Incentive Compensation Plans and Winfrey Amendment Option

On May 6, 2008, the Company’s shareholders approved the 2008 Stock Incentive Plan (the “2008 Plan”). On May 6, 2014, the Company’s shareholders approved the 2014 Stock Incentive Plan (as amended and restated, the “2014 Plan”, and together with the 2008 Plan, the “Stock Plans”), which replaced the 2008 Plan for all equity-based awards granted on or after May 6, 2014. The 2014 Plan is designed to promote the long-term financial interests and growth of the Company by attracting, motivating and retaining employees with the ability to contribute to the success of the business and to align compensation for the Company’s employees over a multi-year period directly with the interests of the shareholders of the Company. The Company’s long-term equity incentive compensation program has historically included time-vesting non-qualified stock option and/or restricted stock unit (“RSUs”) (including performance-based stock unit with both time- and performance-vesting criteria (“PSUs”)) awards. From time to time, the Company has granted fully-vested shares of its common stock to individuals in connection with special circumstances. The Company’s Board of Directors or a committee thereof administers the 2014 Plan.

Under the 2014 Plan, grants may take the following forms at the Company’s Board of Directors’ Compensation and Benefit Committee’s (the “Compensation Committee”) discretion: non-qualified stock options, incentive stock options, stock appreciation rights, RSUs, restricted stock and other stock-based awards. As of January 2, 2021, the maximum number of shares of common stock available for grant under the 2014 Plan was 8,500, subject to increase and adjustment as set forth in the 2014 Plan.

Under the 2014 Plan, the Company also grants fully-vested shares of its common stock to certain members of its Board of Directors. While these shares are fully vested, the directors are restricted from selling these shares while they are still serving on the Company’s Board of Directors subject to limited exceptions. During the fiscal years ended January 2, 2021, December 28, 2019 and December 29, 2018, the Company granted to members of the Company’s Board of Directors an aggregate of 31, 29 and 11 fully-vested shares, respectively, and recognized compensation expense of $688, $756 and $754, respectively.

Under the Winfrey Amendment Option (as defined below), in fiscal 2020 the Company granted Ms. Winfrey a fully vested option to purchase 3,276 shares of the Company’s common stock as more fully described in Note 22.
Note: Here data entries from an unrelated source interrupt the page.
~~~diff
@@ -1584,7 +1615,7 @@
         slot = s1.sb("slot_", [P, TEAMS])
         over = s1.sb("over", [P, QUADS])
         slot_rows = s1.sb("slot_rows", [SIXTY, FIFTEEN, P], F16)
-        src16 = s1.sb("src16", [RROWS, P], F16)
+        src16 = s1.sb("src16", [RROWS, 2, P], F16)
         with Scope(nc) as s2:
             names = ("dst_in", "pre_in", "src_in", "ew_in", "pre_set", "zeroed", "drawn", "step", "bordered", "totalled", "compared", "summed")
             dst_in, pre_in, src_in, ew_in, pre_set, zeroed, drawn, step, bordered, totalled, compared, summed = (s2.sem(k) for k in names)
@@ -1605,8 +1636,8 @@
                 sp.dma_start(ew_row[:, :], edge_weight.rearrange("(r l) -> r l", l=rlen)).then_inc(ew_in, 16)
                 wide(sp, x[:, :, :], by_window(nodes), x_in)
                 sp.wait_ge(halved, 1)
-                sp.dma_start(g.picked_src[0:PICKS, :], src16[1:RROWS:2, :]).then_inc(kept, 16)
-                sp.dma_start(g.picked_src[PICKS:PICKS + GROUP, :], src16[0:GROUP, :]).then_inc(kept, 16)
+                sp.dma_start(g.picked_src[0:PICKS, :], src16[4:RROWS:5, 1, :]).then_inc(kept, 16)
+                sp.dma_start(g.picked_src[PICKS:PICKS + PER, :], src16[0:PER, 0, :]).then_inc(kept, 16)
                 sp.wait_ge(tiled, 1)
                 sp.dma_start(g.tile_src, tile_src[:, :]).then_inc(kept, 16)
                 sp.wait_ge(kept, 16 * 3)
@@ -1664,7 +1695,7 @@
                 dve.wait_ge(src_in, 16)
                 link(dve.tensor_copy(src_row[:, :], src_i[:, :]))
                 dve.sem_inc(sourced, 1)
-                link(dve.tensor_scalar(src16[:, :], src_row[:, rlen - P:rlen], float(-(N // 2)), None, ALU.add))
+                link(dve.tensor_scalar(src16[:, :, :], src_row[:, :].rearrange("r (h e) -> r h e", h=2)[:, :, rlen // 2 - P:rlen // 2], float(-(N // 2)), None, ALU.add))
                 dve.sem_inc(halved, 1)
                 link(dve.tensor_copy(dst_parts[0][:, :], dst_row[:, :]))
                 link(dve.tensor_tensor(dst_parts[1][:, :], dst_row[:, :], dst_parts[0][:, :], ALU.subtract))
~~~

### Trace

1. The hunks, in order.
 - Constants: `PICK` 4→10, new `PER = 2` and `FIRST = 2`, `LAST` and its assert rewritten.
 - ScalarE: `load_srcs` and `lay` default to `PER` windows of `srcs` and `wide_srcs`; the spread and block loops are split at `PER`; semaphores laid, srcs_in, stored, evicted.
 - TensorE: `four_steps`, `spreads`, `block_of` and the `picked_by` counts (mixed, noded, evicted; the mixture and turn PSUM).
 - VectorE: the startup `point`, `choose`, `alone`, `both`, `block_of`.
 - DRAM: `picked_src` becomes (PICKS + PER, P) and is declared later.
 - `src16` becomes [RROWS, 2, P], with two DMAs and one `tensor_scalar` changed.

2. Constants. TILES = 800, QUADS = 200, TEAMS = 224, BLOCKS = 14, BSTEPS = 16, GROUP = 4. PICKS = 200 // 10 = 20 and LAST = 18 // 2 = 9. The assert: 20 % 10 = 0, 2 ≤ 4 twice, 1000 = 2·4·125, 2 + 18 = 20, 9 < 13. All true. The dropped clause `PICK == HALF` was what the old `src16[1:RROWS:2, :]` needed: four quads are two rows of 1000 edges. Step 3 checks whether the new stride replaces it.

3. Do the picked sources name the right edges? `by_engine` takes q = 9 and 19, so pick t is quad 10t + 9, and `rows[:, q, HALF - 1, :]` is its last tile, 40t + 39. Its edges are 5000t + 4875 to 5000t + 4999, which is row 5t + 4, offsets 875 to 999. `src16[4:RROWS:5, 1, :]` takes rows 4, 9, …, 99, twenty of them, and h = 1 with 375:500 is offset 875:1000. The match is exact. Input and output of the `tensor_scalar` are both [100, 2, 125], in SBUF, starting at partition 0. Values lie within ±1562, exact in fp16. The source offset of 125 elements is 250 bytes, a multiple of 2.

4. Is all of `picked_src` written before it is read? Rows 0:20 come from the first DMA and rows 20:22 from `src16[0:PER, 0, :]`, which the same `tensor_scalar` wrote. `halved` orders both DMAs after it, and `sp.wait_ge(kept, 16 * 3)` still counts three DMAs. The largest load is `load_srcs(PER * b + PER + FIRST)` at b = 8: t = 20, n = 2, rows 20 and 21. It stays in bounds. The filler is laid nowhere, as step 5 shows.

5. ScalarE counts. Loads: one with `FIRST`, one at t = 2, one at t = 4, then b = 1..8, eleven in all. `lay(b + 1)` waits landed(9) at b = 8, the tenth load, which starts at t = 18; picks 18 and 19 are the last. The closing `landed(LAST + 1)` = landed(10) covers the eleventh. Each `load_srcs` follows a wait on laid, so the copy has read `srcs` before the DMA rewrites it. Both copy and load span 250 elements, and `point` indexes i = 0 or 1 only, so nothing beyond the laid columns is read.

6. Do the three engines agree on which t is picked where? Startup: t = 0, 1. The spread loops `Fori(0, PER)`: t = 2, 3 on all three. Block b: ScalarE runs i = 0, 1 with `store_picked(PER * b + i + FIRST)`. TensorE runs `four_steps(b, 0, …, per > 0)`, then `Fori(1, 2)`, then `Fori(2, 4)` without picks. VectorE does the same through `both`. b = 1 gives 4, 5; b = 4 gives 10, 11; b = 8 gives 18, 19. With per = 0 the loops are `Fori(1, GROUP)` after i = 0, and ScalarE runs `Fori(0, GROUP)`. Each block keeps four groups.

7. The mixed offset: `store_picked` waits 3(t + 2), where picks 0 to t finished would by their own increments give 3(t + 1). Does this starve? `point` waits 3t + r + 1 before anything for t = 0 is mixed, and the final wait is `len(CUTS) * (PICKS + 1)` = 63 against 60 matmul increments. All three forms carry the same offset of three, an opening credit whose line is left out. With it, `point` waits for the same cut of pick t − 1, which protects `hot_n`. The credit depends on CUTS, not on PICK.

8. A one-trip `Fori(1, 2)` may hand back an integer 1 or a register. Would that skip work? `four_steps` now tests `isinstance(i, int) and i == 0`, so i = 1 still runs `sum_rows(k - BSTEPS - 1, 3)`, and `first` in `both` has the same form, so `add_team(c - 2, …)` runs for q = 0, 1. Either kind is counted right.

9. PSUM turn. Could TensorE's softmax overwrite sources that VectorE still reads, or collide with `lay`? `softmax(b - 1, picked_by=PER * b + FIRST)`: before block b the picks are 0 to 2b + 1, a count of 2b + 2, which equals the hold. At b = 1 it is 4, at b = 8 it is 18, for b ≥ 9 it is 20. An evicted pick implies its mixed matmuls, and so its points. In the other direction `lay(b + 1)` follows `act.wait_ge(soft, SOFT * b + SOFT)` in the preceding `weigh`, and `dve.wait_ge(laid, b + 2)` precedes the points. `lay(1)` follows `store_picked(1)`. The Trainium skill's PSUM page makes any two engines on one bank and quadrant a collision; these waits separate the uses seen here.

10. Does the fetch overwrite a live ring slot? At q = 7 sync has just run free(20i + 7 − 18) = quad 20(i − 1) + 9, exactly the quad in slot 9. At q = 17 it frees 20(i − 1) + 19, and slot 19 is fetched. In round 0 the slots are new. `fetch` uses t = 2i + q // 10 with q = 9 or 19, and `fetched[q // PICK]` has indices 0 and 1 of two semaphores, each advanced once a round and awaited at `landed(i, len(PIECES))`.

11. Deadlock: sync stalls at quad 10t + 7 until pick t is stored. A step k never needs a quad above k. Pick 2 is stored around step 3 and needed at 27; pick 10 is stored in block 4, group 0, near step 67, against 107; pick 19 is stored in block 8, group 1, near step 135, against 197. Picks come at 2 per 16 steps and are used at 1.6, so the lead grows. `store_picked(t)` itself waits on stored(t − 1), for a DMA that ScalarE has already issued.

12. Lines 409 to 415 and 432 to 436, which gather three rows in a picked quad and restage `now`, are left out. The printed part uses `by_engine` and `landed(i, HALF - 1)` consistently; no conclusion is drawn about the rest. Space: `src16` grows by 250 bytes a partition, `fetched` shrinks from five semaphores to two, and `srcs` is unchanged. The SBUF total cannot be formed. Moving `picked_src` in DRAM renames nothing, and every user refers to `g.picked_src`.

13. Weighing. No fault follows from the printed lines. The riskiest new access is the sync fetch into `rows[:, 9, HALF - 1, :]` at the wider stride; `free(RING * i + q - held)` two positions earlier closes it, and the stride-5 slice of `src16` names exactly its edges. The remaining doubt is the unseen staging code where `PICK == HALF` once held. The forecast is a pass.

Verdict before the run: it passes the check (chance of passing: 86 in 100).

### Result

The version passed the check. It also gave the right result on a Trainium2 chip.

The Company issues common stock for share-based compensation awards from treasury stock. The total compensation cost that has been charged against income for share-based compensation awards and the Winfrey Amendment Option, as applicable, was $55,013, $20,471 and $20,188 for the fiscal years ended January 2, 2021, December 28, 2019 and December 29, 2018, respectively. Such amounts have been included as a component of selling, general and administrative expenses. The total income tax benefit recognized in the income statement for all share-based compensation awards was $10,915, $2,141 and $4,007 for the fiscal years ended January 2, 2021, December 28, 2019 and December 29, 2018, respectively. The tax benefits realized from options exercised and RSUs and PSUs vested totaled $8,426, $2,840 and $30,268 for the fiscal years ended January 2, 2021, December 28, 2019 and December 29, 2018, respectively. No compensation costs were capitalized. As of January 2, 2021, there was $34,462 of total unrecognized compensation cost related to the stock options, RSUs and PSUs granted under the Stock Plans. That cost is expected to be recognized over a weighted-average period of approximately 1.4 years.

Stock Option Awards Under Stock Plans and the Winfrey Amendment Option

Stock Option Awards with Time-Vesting Criteria

Stock options with time-vesting criteria (“Time-Vesting Options”) are exercisable based on the terms and conditions outlined in the applicable award agreement. Time-Vesting Options outstanding at January 2, 2021, December 28, 2019 and December 29, 2018 vest over a period of two to four years and the expiration term is seven to ten years. Time-Vesting Options outstanding at January 2, 2021, December 28, 2019 and December 29, 2018 have an exercise price between $3.97 and $63.59 per share. The Company did not grant Time-Vesting Options in fiscal 2019 and fiscal 2018.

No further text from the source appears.